最近の麟は、私との会話は必要最低限の会話だけをして、後に時間は瞑想をしたり、1人で修行したりの毎日を過ごしている。ここ最近は麟とまともな会話をした記憶がない…。

 

スタスタ

 

遠くから足音が聞こえてきた。

 

霊「あら、誰かしら?」

 

妖「久しぶり、霊夢」

 

…冥界の従者がやってきた。また麟の事を誘いに来たのかしら?

 

霊「…何の用かしら妖夢」

 

妖「そんな睨まないでよ。今日は麟さんにある物を届けに来ただけだよ」

 

霊「ある物?」

 

妖「うん。それで麟さんはどこにいるの?」

 

霊「鳥居の上で瞑想してるわよ」

 

妖「鳥居の上?…あ、本当だ。おーい!麟さーん!!」

 

 

<おーい…!麟さーん…!

 

 

麟「…うん?」

 

…修行中の俺を呼ぶ声が聞こえた。この声は霊夢でも紫さんでも無い。この声は…

 

麟「妖夢!?妖夢か!久しぶりだなー!」 スタッ

 

瞑想をやめて鳥居から妖夢の元へ降りた。

 

 

妖「お久しぶりです麟さん」

 

麟「久しぶりだな妖夢。今日は何の用で来たんだ?」

 

霊(随分と嬉しそうに話すのね…。
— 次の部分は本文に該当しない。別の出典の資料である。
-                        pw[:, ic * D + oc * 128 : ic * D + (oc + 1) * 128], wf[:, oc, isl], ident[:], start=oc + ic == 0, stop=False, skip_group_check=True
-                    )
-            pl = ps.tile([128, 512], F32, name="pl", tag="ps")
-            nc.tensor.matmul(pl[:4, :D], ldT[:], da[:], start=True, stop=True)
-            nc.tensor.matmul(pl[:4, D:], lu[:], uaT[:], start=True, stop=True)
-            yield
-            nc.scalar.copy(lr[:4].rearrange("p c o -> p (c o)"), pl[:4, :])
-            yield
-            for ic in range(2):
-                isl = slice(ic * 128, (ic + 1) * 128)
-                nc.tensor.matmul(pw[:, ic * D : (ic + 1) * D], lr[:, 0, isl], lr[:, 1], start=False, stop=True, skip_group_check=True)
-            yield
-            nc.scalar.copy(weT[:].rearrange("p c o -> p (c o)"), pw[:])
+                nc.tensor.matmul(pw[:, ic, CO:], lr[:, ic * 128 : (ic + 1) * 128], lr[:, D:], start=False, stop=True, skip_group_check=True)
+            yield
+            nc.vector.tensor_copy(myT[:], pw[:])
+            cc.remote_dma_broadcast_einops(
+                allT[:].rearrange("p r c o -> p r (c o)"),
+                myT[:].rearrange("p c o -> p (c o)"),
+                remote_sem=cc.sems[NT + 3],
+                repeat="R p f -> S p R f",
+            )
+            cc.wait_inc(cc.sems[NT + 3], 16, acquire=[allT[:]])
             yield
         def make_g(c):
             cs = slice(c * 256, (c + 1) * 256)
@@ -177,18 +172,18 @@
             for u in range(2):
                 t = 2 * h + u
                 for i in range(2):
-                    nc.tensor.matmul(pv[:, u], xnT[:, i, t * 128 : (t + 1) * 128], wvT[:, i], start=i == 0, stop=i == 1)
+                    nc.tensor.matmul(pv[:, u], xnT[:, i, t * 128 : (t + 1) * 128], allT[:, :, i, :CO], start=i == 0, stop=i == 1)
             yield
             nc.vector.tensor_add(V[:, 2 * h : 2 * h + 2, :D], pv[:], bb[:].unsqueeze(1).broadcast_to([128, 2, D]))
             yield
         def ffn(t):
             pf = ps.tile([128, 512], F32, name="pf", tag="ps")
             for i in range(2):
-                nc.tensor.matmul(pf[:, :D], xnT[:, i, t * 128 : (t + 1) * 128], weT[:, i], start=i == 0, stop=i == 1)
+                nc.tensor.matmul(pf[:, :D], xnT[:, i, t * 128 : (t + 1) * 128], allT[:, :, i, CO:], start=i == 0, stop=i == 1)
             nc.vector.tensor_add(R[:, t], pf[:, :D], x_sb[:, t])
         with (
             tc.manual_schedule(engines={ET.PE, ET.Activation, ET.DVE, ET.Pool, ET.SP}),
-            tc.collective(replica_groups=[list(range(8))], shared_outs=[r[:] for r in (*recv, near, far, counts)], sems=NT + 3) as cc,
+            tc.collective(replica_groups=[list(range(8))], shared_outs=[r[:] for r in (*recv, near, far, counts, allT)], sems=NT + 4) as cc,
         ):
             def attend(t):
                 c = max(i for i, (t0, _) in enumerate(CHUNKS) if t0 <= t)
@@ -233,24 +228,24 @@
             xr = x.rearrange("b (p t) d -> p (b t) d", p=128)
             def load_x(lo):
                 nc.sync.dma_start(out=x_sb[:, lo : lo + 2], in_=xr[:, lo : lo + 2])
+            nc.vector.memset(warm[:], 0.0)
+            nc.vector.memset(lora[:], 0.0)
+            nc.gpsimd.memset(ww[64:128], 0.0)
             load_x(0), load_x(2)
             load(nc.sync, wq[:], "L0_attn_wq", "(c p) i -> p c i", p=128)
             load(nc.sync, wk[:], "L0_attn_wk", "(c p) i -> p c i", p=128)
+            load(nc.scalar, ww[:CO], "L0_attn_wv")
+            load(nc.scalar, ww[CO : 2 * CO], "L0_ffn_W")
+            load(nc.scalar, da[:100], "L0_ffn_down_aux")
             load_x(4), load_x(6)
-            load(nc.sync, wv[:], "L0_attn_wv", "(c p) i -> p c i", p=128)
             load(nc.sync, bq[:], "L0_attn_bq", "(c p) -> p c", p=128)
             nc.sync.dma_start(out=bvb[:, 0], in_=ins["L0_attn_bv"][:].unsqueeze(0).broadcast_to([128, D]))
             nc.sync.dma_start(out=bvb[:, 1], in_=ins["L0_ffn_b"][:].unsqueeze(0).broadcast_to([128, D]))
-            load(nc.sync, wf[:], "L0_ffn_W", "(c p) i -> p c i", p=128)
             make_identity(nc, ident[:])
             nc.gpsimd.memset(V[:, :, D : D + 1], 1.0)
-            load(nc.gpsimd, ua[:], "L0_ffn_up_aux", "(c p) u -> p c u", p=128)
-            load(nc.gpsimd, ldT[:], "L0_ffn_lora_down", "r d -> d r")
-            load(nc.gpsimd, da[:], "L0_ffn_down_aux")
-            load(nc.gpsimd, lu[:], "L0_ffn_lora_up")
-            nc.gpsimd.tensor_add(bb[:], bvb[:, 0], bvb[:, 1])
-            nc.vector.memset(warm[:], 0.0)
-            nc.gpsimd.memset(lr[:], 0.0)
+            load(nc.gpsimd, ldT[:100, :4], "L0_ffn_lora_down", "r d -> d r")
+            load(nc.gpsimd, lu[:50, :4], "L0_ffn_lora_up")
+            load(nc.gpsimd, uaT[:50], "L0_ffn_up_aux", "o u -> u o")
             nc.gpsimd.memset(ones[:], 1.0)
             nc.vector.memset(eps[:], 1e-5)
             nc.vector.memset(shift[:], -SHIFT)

私となんかあまり話さないくせに)

 

妖「幽々子様が麟さんに渡して来て欲しいって」 ゴソゴソ

 

霊「(ピクッ) 幽々子が麟に?まさかまた食べ物かしら?」

 

妖「ううん、今回は食べ物じゃなくてこれを渡して欲しいって」 スッ

 

そう言って妖夢が取り出したのは桐の箱だった。

 

麟「な、何これ」 ガシ

 

俺は恐る恐る受け取った。

 

妖「開けてみてください」

 

パカッ

 

麟「…これは耳飾りか?」

 

チャリン

 

箱の中に入っていたのは、羽根の形をした耳飾りだった。

 

霊「なんでこんな物を麟に?」

 

妖「白玉楼の押し入れを整理していたら出て来てたんだって幽々子様が言ってて、これをどうしたらいいかと聞いたら『麟に渡して欲しい』って言ったから渡しに来ただけだよ。理由は分からないけど」

 

霊「…なんで急に」

 

麟「…これも流翠さんの形見みたいなものなのかな?」 カチャカチャ…

 

俺は貰った耳飾りを右耳に装着した。

 

霊「あら似合ってるわよ麟」

 

妖「お似合いですよ!」

 

麟「そうかな?」

【挿絵表示】

 

 

何故か耳飾りを付けてから、どよんでいた心が物凄く晴れやかな気持ちになった。